These are seven ways that you can use to get your partner to be a better, more involved dad:
 
Try to see things from your partner's point of view. More than likely he is comparing his performance and involvement against that of his own father, or to co-workers and friends who are dads too. If you try to use the same standards on your partner as you do on yourself, your child's father will not measure up. Your partner is comparing himself to other men using a completely different standard so he feels he is doing just fine.
 
Recognise that men and women have different standards and that there are no absolutely right ways for everything, such as changing nappies, playing and teaching. Adjusting your standards to those of your partner shouldn't be detrimental to your child in any way. There are many different ways of doing things and your way isn't necessarily the correct way.
 
Men do tend to think of themselves as “assistants” when it comes to child care. This attitude needs a rethink and mothers need to re-evaluate what they expect from their partners.
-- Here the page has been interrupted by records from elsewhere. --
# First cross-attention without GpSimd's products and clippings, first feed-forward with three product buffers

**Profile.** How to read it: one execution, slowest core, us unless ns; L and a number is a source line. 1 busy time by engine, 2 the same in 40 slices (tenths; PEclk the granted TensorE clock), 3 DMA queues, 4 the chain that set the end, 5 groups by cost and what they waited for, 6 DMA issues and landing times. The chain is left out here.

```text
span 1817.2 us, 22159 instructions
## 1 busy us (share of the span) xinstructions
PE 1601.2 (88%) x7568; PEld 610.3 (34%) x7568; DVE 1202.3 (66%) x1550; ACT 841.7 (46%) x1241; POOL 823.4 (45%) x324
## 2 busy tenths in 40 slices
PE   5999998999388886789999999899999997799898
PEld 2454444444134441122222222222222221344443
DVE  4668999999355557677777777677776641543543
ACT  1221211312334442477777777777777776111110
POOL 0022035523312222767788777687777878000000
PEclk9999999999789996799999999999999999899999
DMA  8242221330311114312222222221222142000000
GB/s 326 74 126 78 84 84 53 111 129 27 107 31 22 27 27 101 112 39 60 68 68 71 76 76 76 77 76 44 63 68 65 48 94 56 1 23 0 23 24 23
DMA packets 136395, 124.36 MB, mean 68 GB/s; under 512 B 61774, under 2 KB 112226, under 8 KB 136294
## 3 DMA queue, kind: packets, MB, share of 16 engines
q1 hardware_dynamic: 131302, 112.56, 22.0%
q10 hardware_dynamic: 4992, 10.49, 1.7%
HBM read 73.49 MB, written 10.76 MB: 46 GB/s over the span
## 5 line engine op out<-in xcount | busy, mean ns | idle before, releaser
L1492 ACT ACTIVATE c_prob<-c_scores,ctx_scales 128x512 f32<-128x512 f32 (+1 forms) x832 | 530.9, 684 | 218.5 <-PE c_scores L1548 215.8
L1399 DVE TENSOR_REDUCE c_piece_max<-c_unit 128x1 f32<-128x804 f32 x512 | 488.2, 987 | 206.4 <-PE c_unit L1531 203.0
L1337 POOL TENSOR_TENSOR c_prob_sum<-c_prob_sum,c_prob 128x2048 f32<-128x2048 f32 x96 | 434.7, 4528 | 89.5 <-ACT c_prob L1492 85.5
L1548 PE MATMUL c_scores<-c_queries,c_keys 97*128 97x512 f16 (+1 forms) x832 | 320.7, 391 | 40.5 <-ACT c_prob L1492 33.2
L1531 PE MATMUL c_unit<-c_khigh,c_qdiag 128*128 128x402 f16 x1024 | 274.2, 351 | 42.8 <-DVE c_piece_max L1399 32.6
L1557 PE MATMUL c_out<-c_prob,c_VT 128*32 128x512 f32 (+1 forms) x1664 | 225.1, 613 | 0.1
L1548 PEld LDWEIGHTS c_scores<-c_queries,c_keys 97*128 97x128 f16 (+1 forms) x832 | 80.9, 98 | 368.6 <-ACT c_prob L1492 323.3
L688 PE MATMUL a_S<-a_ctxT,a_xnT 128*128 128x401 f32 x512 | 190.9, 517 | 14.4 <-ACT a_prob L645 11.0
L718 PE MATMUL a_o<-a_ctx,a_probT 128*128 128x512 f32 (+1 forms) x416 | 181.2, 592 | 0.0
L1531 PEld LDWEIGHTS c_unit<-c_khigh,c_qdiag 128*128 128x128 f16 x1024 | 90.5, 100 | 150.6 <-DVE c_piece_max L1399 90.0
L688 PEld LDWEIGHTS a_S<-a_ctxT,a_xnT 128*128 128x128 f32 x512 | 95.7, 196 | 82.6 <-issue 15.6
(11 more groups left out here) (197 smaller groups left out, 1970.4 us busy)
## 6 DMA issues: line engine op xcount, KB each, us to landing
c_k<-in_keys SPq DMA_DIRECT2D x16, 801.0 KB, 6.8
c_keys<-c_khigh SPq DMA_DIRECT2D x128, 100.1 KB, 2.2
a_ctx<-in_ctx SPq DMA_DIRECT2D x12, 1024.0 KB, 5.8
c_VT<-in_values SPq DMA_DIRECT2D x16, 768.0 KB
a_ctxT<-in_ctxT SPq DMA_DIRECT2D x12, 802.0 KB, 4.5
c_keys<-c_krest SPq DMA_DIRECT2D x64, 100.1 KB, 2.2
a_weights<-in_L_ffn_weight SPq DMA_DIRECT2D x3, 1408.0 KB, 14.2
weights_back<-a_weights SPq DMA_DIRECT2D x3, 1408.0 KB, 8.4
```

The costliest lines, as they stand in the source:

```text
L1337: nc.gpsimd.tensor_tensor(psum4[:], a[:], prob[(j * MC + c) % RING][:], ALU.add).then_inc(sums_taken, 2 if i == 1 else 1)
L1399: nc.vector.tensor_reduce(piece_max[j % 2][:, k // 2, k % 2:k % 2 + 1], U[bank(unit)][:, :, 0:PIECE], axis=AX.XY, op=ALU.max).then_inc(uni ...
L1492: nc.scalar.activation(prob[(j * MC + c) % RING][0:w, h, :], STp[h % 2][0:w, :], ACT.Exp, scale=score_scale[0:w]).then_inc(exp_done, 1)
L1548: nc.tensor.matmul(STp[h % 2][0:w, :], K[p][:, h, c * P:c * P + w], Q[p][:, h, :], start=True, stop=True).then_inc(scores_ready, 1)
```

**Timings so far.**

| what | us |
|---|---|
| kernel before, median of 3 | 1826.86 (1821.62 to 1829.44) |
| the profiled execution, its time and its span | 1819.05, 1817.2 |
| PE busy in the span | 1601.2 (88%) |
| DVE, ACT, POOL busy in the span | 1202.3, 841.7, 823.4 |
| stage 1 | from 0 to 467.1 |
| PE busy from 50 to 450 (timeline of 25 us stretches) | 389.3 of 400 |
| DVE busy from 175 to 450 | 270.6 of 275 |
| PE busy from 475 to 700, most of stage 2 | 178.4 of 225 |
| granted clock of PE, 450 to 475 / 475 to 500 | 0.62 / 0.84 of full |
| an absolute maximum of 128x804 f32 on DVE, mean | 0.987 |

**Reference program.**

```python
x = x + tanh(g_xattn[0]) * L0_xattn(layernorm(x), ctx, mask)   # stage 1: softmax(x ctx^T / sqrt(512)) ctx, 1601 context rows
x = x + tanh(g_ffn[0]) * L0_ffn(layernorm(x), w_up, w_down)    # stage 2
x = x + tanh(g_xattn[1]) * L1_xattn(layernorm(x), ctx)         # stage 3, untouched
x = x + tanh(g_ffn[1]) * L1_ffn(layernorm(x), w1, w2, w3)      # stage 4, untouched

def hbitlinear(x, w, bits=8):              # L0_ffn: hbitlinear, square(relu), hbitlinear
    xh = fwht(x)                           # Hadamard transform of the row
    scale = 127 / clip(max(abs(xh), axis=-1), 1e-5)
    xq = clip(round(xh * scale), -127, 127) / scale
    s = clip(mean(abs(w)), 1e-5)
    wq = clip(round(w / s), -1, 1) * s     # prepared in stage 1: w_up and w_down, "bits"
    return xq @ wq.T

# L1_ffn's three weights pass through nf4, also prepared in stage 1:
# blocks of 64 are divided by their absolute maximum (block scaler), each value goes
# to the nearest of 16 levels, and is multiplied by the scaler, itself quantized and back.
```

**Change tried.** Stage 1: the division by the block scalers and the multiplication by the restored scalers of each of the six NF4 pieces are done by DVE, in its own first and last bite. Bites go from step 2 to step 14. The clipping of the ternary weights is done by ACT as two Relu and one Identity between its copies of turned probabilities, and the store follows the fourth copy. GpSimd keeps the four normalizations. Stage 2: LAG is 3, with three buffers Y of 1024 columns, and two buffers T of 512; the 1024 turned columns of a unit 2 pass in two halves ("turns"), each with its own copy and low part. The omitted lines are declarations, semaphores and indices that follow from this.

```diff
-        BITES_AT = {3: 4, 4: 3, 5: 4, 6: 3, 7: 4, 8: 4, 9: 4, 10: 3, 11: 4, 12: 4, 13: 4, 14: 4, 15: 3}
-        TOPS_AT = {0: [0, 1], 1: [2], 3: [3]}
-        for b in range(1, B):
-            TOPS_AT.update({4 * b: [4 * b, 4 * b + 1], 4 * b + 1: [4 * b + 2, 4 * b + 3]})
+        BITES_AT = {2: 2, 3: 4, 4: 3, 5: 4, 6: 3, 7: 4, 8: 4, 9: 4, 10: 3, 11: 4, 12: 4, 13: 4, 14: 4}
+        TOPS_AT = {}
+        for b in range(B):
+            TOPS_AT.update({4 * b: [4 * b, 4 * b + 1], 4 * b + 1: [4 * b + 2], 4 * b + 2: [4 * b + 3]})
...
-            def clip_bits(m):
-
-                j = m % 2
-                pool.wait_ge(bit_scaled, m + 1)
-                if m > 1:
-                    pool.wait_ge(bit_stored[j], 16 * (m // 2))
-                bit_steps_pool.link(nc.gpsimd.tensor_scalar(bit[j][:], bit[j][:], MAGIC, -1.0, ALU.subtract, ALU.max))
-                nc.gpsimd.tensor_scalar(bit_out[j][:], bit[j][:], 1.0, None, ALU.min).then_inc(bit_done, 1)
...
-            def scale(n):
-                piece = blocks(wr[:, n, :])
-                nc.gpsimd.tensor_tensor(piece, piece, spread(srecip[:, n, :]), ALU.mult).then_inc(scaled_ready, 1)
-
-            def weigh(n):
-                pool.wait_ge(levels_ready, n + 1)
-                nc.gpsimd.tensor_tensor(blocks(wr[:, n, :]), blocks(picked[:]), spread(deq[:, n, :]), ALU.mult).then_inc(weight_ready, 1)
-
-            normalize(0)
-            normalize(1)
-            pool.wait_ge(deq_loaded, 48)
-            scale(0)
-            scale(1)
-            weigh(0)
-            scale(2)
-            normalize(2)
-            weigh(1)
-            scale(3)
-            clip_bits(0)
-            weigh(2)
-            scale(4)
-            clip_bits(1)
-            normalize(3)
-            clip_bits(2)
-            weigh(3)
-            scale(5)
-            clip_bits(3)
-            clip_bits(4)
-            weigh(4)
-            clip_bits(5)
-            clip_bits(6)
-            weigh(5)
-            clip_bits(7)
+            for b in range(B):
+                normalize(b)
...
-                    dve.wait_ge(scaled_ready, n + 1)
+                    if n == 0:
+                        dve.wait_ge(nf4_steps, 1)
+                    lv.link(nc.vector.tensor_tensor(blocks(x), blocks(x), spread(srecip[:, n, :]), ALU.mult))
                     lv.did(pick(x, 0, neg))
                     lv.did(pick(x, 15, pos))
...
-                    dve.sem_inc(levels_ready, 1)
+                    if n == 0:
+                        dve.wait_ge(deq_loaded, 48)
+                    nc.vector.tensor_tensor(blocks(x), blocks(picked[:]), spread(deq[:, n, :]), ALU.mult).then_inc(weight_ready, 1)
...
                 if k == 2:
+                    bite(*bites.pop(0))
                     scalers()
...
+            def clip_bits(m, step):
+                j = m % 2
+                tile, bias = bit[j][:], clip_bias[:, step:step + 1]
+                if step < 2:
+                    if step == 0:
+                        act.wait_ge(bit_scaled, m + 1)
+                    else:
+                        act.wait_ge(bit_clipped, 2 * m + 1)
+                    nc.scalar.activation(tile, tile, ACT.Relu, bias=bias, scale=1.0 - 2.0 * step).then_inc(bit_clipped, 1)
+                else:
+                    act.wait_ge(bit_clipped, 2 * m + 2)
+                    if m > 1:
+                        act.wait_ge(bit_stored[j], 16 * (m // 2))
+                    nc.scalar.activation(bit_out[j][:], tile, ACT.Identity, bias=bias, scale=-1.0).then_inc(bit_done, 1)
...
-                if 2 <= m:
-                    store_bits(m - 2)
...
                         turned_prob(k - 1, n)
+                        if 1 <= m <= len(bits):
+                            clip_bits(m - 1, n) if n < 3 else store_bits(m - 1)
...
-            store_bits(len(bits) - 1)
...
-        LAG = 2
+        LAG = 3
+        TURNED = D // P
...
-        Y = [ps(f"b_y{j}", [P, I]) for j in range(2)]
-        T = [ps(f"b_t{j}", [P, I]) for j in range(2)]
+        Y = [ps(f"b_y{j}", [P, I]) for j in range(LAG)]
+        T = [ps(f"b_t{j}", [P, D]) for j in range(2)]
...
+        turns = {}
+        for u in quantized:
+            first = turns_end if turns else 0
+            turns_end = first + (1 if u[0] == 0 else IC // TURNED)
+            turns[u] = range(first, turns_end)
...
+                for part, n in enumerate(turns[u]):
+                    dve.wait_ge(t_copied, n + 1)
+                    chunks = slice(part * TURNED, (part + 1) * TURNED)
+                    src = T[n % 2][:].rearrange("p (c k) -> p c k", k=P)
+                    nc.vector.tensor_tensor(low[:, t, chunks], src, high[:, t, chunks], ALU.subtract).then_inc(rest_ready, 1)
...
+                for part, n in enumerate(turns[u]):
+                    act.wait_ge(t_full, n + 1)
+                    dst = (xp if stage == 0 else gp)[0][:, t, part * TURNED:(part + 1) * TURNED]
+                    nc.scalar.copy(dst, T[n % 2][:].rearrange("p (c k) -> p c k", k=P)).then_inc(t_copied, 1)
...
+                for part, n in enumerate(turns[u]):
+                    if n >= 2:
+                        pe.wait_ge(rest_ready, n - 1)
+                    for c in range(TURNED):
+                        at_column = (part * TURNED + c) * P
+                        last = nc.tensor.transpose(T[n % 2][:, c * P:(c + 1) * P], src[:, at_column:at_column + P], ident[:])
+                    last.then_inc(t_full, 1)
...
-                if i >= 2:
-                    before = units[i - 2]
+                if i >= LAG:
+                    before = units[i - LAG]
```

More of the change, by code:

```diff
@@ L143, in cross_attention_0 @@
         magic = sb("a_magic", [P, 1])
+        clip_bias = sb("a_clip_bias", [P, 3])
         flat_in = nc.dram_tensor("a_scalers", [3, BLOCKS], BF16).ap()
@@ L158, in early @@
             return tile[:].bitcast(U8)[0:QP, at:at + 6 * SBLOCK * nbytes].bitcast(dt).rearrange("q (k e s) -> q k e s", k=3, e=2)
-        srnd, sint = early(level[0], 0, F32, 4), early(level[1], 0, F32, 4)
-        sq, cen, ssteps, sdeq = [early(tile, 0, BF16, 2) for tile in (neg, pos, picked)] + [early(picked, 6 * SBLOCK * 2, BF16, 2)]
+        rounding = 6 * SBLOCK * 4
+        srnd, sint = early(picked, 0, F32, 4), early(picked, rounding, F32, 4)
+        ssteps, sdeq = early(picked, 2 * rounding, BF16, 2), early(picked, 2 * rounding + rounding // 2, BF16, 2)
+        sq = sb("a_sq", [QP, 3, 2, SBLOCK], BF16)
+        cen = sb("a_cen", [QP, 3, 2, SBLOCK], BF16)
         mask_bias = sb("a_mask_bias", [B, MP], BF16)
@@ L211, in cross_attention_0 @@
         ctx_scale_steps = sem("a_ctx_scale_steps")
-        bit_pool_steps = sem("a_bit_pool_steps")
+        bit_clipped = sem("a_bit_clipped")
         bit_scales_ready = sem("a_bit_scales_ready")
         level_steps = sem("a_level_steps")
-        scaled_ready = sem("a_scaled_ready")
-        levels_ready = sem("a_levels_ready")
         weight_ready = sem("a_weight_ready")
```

You shouldn’t ask for help from your partner – this suggests that you carry all the responsibility – rather, you should insist that he does his share of the work in child care.
 
Men do not like feeling incompetent when carrying out tasks. Men also really enjoy compliments for work well done, so be sure to thank your partner – even if the work wasn't done perfectly.
 
Allow your partner to figure out solutions to child care problems for himself, even if you already know the answer. Men and women have different ways of doing the same thing; your partner needs to develop confidence by being actively involved on a regular basis.
Your partner should know that you cannot do everything yourself and that you do need him to do his share of the work. If he knows you have limitations, he will be more diligent about pulling his weight in the home.
 
When assigning responsibilities, make sure that you and your partner know what “work” is defined as. Household chores and parenting involve different amounts of actual work, depending on the nature of the task or responsibility. Try trading responsibilities for an evening; this will ensure that the real work load is divided up evenly.